#### [RECORDS SHOWN]
== Segment start ==

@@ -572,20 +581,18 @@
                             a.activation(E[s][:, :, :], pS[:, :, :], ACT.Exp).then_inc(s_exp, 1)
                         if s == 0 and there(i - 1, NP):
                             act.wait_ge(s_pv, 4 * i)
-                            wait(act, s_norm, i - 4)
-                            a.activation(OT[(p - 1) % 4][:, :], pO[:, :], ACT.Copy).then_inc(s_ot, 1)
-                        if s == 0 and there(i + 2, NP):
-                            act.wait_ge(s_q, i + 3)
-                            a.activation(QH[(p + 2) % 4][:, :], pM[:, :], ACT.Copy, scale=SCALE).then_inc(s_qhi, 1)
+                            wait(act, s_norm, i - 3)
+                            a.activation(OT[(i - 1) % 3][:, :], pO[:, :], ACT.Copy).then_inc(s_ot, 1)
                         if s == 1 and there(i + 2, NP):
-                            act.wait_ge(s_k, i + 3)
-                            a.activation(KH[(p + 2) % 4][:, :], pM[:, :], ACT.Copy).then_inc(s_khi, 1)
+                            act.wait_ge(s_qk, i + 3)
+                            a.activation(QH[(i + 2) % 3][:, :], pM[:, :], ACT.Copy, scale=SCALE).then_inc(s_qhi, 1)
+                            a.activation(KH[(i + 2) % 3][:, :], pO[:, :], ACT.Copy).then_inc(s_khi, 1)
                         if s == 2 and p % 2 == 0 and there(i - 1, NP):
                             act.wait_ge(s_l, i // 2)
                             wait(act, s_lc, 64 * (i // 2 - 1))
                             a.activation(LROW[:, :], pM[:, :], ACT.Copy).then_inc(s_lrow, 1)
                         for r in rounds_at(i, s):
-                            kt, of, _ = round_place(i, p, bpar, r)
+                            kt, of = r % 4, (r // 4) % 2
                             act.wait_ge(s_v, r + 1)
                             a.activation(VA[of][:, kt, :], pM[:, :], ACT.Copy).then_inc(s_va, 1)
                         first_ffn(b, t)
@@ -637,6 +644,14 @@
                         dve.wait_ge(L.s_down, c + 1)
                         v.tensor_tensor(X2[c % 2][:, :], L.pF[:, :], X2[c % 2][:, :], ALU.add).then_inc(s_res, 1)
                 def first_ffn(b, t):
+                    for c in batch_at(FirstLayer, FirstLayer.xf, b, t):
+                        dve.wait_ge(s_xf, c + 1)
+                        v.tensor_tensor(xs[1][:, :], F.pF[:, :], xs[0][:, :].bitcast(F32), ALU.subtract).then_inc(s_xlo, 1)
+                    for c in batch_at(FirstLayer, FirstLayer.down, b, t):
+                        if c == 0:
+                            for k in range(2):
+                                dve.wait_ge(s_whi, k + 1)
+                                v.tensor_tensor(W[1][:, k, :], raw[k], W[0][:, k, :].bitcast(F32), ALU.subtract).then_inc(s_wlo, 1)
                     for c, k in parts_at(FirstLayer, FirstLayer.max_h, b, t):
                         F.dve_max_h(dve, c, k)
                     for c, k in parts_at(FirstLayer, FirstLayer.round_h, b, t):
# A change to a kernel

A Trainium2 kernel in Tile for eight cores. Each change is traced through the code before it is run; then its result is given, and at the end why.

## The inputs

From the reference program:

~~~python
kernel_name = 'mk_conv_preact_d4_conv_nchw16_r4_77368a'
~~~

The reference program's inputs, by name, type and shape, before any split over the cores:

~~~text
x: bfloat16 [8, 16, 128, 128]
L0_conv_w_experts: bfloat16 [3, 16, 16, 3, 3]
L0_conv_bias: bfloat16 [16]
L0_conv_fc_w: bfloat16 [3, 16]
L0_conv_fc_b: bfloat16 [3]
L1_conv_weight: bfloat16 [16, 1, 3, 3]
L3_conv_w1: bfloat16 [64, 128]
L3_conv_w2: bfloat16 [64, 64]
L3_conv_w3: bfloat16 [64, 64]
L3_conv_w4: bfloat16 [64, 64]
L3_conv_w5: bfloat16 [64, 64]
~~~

== Segment end ==

#### [TRY IT]
A complete answer lists every line of the listing above that holds the word "change".

#### [TASK ANSWER]
# A change to a kernel
A Trainium2 kernel in Tile for eight cores. Each change is traced through the code before it is run; then its result is given, and at the end why.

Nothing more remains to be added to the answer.